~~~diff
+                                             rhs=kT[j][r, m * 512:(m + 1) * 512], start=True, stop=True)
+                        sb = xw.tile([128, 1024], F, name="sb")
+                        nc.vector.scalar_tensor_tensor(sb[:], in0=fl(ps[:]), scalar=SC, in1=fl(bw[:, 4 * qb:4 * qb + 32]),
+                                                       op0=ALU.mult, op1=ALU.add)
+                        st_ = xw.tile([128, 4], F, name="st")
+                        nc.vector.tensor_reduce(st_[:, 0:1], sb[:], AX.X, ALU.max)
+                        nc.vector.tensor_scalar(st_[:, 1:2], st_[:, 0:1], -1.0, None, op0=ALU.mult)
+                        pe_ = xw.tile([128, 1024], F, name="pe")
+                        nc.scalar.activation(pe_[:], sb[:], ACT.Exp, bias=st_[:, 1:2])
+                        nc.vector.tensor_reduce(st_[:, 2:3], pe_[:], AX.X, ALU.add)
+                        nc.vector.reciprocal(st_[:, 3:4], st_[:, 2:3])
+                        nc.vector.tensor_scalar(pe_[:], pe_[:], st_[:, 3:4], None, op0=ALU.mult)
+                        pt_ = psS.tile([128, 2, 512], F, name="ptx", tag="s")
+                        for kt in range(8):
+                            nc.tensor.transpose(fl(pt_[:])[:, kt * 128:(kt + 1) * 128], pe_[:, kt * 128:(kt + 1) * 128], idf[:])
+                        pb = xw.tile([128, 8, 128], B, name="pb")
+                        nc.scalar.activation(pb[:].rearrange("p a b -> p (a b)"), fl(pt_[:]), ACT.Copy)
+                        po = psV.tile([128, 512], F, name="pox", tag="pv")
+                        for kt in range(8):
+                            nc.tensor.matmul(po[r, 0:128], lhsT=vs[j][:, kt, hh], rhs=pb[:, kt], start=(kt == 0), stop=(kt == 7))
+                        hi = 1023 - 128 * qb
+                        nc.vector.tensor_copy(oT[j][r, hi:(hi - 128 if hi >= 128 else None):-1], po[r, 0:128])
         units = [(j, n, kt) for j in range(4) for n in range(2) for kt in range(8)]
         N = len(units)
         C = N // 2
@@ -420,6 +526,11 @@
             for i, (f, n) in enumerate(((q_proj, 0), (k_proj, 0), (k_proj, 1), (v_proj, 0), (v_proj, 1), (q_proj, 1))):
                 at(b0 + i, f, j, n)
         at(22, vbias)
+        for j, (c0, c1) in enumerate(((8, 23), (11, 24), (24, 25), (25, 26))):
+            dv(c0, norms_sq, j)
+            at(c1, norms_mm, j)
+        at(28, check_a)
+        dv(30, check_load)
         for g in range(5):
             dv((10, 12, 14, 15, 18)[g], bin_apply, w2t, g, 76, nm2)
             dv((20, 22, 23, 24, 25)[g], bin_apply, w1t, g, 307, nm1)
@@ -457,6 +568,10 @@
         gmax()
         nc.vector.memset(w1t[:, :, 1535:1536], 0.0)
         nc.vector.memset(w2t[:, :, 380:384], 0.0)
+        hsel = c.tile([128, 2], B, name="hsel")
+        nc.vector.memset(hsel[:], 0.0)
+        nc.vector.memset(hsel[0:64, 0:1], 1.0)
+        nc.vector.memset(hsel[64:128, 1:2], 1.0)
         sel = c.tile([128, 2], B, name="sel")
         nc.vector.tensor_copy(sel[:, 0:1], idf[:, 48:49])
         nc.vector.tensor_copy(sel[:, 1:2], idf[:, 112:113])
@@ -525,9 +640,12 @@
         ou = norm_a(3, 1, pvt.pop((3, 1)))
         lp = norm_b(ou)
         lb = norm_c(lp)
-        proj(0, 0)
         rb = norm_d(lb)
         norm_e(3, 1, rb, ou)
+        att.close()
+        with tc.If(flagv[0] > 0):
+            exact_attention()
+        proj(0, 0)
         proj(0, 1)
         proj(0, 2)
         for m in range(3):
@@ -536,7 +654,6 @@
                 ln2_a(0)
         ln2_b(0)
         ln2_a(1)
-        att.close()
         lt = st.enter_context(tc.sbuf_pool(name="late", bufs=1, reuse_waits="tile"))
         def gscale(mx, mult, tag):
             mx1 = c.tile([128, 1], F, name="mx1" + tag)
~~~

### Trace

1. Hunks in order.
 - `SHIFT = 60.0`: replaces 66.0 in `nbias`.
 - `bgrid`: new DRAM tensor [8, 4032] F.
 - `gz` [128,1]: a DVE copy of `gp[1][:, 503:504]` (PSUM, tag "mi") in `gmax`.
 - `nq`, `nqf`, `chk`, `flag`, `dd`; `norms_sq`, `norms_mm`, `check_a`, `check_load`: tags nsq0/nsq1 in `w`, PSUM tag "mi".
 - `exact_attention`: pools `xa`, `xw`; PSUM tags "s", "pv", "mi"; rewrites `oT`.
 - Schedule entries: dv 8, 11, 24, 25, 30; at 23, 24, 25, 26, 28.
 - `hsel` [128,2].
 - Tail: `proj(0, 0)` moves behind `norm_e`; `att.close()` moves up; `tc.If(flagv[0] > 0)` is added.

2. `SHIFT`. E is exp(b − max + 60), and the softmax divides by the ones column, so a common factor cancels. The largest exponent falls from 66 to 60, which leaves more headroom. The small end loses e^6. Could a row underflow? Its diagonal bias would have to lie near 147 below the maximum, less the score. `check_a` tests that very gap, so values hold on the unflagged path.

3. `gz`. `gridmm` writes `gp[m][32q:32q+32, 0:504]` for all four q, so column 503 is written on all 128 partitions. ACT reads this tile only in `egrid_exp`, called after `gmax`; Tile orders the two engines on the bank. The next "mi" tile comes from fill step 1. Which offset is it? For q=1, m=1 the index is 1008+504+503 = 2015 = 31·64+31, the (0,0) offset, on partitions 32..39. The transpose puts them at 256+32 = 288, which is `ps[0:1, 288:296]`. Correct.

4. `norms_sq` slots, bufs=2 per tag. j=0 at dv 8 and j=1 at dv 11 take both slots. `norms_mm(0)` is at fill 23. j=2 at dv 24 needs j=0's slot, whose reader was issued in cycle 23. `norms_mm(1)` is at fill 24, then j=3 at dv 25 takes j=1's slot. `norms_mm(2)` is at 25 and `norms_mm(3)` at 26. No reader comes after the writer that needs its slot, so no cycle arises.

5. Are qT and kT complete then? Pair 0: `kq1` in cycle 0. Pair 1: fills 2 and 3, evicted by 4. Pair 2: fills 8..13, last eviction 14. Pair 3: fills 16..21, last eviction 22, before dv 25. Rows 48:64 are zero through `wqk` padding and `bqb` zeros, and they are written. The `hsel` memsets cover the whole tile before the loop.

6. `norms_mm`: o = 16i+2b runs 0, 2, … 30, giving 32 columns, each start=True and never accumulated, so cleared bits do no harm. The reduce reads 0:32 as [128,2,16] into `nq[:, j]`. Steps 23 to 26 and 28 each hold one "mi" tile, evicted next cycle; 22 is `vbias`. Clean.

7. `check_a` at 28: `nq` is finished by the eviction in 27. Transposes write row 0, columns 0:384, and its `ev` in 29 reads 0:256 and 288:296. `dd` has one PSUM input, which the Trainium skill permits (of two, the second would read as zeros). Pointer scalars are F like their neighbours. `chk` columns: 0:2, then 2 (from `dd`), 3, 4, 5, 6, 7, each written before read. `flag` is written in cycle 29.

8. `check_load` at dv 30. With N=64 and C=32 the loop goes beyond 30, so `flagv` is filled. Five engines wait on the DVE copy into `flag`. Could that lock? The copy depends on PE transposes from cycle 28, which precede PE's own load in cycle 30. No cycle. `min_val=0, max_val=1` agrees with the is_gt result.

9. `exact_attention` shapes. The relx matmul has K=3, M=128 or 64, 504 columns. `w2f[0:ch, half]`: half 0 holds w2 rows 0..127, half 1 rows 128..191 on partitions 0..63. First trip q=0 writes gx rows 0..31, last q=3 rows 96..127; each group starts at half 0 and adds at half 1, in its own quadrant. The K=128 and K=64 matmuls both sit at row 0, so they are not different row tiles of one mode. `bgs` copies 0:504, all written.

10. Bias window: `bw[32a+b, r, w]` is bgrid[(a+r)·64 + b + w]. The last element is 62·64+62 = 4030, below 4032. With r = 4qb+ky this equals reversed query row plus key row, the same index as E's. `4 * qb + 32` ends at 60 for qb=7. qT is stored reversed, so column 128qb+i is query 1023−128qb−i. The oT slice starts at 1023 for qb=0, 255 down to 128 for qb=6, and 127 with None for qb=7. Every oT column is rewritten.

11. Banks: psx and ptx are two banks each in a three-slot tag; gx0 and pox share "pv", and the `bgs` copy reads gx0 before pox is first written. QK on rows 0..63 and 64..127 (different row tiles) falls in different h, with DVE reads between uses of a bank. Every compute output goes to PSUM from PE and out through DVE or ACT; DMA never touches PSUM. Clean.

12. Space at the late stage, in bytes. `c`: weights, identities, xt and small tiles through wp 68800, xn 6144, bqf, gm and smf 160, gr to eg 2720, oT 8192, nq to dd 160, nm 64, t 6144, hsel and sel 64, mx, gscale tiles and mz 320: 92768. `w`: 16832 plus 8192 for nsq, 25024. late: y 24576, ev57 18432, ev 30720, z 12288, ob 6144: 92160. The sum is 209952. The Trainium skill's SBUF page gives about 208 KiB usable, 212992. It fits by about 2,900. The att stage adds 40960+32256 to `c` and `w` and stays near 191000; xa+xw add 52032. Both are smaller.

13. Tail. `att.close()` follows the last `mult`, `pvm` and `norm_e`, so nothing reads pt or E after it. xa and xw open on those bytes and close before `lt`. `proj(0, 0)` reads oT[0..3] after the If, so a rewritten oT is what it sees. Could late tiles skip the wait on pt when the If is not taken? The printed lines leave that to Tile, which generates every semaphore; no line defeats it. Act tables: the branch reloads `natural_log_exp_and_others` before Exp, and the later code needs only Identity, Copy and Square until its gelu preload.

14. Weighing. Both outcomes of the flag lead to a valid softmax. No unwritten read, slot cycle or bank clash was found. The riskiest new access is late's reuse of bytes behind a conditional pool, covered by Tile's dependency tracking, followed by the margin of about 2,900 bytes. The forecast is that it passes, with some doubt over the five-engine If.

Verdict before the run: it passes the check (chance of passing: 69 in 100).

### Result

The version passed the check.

· · · · ·

Begin with the line above that has "5. Are qT and" and continue through the line that has "column is rewritten.", setting each one down exactly. Stop there.

5. Are qT and kT complete then? Pair 0: `kq1` in cycle 0. Pair 1: fills 2 and 3, evicted by 4. Pair 2: fills 8..13, last eviction 14. Pair 3: fills 16..21, last eviction 22, before dv 25. Rows 48:64 are zero through `wqk` padding and `bqb` zeros, and they are written. The `hsel` memsets cover the whole tile before the loop.

6. `norms_mm`: o = 16i+2b runs 0, 2, … 30, giving 32 columns, each start=True and never accumulated, so cleared bits do no harm. The reduce reads 0:32 as [128,2,16] into `nq[:, j]`. Steps 23 to 26 and 28 each hold one "mi" tile, evicted next cycle; 22 is `vbias`. Clean.

7. `check_a` at 28: `nq` is finished by the eviction in 27. Transposes write row 0, columns 0:384, and its `ev` in 29 reads 0:256 and 288:296. `dd` has one PSUM input, which the Trainium skill permits (of two, the second would read as zeros). Pointer scalars are F like their neighbours. `chk` columns: 0:2, then 2 (from `dd`), 3, 4, 5, 6, 7, each written before read. `flag` is written in cycle 29.

8. `check_load` at dv 30. With N=64 and C=32 the loop goes beyond 30, so `flagv` is filled. Five engines wait on the DVE copy into `flag`. Could that lock? The copy depends on PE transposes from cycle 28, which precede PE's own load in cycle 30. No cycle. `min_val=0, max_val=1` agrees with the is_gt result.

9. `exact_attention` shapes. The relx matmul has K=3, M=128 or 64, 504 columns. `w2f[0:ch, half]`: half 0 holds w2 rows 0..127, half 1 rows 128..191 on partitions 0..63. First trip q=0 writes gx rows 0..31, last q=3 rows 96..127; each group starts at half 0 and adds at half 1, in its own quadrant. The K=128 and K=64 matmuls both sit at row 0, so they are not different row tiles of one mode. `bgs` copies 0:504, all written.

10. Bias window: `bw[32a+b, r, w]` is bgrid[(a+r)·64 + b + w]. The last element is 62·64+62 = 4030, below 4032. With r = 4qb+ky this equals reversed query row plus key row, the same index as E's. `4 * qb + 32` ends at 60 for qb=7. qT is stored reversed, so column 128qb+i is query 1023−128qb−i. The oT slice starts at 1023 for qb=0, 255 down to 128 for qb=6, and 127 with None for qb=7. Every oT column is rewritten.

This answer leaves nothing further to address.